THE TASK: Search through the entries for the word "most" and copy every line that has it.

------------------------------------------------------------

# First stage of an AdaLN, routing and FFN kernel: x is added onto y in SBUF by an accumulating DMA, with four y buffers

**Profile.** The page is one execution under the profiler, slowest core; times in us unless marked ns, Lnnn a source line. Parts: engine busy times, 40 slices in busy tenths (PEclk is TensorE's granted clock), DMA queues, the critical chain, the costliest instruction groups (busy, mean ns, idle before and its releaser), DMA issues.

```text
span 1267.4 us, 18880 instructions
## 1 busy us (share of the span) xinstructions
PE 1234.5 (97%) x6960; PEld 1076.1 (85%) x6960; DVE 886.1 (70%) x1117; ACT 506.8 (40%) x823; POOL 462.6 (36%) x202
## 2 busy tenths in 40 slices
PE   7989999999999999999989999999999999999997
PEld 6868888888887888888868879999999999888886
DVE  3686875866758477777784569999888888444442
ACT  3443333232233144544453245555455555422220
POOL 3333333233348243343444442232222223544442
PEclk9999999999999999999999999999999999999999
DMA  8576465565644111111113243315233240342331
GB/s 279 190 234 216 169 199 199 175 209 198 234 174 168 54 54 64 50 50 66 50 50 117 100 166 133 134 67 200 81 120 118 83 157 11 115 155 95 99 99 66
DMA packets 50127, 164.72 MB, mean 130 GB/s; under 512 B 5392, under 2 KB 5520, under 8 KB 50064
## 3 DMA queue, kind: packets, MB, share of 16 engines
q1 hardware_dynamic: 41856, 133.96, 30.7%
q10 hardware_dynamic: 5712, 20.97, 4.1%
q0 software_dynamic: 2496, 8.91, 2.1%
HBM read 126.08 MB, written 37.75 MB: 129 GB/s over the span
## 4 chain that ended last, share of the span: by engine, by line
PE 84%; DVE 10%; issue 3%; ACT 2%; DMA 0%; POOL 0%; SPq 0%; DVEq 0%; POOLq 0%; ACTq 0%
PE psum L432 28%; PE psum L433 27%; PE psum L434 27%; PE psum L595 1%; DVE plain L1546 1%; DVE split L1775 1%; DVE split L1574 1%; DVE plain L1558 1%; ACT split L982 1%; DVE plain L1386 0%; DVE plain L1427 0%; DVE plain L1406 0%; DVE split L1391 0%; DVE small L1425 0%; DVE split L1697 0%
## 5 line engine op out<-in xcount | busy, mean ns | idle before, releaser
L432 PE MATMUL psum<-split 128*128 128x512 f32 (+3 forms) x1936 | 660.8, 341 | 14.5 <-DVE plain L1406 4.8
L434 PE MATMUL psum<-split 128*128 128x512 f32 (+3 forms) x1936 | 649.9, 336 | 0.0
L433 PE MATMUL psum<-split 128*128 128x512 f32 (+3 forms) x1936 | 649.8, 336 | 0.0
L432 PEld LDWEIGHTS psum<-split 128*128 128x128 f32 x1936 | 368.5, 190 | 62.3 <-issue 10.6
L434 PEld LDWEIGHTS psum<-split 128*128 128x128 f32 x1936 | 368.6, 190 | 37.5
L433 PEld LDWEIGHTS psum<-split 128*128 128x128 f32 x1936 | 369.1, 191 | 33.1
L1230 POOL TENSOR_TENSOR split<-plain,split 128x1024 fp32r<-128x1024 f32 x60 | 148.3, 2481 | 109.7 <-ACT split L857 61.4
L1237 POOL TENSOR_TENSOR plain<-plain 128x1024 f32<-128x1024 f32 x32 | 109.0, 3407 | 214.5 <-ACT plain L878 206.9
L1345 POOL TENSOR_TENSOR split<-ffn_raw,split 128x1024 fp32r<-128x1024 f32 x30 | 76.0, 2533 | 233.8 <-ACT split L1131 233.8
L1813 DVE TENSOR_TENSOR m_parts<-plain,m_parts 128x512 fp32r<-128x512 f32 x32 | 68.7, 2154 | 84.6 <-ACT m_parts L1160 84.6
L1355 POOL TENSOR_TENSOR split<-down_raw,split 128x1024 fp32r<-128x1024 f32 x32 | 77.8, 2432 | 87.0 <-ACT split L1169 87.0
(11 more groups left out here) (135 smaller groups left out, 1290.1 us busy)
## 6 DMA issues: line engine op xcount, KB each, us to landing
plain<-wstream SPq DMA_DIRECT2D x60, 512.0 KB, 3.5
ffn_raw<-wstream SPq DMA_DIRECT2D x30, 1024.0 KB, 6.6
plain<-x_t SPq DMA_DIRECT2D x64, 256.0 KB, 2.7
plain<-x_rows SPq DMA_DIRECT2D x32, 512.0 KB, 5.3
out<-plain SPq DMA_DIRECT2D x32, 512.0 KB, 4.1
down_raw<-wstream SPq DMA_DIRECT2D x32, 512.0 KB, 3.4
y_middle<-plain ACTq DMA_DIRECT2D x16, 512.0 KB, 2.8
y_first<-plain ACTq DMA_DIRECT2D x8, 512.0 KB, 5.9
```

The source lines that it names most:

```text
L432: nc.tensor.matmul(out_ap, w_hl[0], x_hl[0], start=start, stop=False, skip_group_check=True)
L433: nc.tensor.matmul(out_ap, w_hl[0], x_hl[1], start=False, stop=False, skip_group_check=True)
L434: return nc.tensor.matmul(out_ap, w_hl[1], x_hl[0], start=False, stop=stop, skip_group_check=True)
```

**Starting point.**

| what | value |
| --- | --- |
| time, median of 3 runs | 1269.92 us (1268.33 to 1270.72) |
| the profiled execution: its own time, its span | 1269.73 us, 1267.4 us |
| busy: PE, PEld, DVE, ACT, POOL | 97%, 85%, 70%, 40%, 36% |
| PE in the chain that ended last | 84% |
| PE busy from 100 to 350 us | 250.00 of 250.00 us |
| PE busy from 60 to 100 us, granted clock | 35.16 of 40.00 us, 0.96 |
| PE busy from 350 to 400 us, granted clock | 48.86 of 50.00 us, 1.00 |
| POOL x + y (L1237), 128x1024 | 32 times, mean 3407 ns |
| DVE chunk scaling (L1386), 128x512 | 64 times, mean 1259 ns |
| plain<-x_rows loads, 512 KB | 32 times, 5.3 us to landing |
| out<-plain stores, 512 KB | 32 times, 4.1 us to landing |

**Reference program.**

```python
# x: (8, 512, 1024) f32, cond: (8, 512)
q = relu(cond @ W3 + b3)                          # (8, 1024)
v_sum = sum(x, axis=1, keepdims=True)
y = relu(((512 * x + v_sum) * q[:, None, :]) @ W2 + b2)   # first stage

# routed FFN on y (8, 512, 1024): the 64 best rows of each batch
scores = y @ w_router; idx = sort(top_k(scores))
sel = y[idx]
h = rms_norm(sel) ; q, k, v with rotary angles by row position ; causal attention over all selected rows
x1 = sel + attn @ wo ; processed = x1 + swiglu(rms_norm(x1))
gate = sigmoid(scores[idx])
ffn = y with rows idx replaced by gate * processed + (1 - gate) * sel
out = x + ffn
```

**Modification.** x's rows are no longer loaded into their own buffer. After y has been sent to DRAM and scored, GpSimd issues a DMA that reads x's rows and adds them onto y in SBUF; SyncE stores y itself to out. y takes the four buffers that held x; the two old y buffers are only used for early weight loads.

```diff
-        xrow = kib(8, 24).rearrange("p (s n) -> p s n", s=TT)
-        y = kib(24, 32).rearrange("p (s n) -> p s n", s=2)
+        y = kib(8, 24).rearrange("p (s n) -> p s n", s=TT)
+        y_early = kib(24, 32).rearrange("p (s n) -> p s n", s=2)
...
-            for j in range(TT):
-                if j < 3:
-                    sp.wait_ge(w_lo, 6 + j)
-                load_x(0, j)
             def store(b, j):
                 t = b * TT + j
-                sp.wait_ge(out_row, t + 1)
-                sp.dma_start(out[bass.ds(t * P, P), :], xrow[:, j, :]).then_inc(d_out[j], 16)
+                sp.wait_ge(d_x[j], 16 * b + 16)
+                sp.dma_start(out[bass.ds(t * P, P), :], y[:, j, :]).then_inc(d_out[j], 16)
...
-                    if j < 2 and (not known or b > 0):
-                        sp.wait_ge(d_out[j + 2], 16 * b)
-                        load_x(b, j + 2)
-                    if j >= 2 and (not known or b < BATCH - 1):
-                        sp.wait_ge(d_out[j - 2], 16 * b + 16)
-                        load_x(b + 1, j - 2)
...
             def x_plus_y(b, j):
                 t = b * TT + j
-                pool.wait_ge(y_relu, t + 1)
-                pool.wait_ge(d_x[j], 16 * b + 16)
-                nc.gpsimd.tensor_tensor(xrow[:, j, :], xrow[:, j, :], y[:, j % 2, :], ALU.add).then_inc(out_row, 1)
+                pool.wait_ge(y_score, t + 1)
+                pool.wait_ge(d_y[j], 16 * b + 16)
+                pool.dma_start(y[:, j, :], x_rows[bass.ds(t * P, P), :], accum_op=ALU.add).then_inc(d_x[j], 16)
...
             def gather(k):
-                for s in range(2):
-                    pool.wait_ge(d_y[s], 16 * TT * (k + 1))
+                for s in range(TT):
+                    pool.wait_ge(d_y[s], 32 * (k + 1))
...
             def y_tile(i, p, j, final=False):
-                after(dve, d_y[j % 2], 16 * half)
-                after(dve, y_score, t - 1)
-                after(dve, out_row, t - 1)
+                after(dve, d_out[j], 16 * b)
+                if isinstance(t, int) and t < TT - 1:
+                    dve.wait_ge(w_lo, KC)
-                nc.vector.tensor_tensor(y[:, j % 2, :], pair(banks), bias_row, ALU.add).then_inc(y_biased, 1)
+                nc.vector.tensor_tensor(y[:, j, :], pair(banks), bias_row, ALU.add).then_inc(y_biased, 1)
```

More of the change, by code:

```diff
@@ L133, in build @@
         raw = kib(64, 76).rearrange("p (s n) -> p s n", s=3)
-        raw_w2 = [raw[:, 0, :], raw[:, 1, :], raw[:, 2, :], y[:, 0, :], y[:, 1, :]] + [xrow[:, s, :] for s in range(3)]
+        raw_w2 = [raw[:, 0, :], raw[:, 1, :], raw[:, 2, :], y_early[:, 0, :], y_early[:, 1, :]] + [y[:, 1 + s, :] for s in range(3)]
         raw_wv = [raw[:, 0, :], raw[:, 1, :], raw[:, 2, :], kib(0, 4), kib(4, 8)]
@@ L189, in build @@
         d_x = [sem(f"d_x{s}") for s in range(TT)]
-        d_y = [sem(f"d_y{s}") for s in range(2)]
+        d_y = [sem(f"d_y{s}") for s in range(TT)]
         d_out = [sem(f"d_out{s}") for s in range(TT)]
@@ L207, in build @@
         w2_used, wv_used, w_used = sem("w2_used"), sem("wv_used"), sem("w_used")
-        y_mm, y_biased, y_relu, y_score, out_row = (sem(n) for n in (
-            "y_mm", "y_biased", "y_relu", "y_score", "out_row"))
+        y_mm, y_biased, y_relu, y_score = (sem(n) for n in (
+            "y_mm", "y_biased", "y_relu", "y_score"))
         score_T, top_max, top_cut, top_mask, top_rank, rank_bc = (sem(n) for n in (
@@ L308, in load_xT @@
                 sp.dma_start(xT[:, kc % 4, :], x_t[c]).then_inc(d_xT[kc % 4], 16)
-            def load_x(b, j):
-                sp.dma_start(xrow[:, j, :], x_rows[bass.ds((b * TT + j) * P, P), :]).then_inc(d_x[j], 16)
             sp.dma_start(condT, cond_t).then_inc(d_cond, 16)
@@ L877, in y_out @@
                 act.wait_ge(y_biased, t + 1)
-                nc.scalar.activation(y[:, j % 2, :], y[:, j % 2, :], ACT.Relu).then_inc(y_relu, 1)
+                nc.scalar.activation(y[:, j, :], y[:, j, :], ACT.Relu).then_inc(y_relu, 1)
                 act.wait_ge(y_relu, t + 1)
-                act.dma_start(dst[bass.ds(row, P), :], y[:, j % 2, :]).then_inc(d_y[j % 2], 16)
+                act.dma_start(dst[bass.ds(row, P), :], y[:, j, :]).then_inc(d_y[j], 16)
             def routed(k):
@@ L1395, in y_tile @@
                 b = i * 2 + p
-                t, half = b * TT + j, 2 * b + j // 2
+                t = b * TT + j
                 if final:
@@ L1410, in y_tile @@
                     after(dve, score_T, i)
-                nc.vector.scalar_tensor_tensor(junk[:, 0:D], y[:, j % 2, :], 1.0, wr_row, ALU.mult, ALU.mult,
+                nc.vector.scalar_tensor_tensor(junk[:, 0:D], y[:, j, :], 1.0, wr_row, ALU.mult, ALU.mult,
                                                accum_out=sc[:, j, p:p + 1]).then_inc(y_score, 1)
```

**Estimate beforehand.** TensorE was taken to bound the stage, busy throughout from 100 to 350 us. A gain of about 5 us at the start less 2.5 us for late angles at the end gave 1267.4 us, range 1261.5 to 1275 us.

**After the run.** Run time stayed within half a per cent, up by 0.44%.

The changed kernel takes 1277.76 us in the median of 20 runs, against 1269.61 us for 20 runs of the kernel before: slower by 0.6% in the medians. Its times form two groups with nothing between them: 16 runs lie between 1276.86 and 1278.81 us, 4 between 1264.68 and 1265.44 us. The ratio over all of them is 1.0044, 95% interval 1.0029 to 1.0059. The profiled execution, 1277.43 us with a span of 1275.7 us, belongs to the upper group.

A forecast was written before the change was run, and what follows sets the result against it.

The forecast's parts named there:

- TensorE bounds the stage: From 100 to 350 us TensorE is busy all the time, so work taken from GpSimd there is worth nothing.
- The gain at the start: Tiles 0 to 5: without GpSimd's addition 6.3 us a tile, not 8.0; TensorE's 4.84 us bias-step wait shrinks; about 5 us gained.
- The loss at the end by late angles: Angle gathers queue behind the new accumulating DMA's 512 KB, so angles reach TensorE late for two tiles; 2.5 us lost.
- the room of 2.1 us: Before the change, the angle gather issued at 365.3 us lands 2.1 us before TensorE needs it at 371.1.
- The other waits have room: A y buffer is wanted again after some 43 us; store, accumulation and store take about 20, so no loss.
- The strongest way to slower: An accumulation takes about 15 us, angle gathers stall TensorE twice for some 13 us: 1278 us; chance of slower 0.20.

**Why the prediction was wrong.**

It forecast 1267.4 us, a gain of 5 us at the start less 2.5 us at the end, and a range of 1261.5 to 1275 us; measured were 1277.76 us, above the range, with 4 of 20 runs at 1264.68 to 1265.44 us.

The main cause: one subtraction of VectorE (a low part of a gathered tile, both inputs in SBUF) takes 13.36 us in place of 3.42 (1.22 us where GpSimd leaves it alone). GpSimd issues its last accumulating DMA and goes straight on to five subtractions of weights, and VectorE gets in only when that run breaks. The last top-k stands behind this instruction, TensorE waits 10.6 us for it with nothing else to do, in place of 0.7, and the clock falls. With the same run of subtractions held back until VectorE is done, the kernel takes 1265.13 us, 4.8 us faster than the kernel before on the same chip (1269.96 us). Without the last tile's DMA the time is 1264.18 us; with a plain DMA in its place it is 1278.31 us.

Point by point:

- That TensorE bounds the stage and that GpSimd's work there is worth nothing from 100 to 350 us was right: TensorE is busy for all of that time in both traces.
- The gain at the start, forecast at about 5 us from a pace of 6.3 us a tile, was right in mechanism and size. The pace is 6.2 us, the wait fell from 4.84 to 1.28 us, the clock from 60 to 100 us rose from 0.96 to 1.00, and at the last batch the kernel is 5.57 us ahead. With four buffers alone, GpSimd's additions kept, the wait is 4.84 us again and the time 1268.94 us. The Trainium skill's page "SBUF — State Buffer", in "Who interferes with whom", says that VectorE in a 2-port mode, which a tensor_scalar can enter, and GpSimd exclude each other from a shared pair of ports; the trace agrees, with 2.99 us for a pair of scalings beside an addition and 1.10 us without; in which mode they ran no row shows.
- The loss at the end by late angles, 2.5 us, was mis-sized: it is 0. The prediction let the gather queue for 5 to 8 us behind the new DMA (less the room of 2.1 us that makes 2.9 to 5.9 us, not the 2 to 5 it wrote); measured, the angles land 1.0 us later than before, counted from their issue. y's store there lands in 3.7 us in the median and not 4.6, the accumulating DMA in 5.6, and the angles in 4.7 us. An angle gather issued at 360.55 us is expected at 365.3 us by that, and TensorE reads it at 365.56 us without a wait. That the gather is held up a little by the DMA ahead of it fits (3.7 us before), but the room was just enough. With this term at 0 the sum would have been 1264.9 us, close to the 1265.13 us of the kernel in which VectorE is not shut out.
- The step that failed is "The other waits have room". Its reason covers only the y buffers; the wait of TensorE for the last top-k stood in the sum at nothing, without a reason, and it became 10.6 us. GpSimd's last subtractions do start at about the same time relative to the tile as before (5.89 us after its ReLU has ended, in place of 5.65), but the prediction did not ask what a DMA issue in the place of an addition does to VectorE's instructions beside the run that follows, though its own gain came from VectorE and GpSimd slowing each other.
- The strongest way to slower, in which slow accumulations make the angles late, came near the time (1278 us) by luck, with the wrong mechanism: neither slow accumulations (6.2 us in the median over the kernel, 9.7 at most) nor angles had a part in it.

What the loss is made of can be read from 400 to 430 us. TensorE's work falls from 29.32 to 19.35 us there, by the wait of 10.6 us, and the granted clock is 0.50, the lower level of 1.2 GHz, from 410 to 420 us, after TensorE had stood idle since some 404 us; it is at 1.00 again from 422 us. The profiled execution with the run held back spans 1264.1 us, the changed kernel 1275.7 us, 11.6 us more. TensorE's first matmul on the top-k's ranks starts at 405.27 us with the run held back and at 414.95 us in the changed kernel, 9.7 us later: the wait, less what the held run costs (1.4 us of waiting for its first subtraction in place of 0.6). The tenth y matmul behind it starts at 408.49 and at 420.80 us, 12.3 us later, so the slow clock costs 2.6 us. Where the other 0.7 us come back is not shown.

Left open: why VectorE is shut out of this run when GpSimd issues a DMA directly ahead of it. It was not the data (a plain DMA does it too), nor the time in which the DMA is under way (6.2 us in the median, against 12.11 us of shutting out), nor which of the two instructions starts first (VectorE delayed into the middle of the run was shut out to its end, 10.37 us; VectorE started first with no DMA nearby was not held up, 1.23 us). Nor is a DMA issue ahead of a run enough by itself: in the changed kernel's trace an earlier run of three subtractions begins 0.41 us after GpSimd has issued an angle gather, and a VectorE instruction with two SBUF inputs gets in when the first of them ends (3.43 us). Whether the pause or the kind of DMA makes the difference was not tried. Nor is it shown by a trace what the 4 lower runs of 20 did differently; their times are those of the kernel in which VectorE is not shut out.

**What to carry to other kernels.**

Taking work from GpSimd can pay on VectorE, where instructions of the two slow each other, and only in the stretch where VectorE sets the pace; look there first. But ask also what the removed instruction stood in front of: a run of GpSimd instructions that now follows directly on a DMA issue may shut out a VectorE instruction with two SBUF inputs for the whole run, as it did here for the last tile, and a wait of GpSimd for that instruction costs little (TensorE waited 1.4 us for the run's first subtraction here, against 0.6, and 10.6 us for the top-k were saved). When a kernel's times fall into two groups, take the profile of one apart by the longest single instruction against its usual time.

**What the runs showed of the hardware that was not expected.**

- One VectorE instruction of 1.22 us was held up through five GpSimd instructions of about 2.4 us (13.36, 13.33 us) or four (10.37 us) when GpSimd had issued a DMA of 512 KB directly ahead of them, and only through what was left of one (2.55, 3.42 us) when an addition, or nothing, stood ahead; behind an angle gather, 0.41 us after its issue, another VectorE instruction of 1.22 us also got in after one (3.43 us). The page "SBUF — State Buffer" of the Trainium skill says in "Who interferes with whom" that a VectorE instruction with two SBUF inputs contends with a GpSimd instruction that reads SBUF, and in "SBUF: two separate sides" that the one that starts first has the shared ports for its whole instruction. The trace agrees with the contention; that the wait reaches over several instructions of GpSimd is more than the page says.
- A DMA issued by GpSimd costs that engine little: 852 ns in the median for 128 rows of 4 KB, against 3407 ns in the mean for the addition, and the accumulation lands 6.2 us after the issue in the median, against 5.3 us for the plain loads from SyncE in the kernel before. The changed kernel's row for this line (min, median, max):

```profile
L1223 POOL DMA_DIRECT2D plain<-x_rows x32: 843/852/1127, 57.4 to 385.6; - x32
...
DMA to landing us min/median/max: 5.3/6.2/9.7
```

------------------------------------------------------------

RESULT FOR THIS EXERCISE:
The source lines that it names most:
- The strongest way to slower, in which slow accumulations make the angles late, came near the time (1278 us) by luck, with the wrong mechanism: neither slow accumulations (6.2 us in the median over the kernel, 9.7 at most) nor angles had a part in it.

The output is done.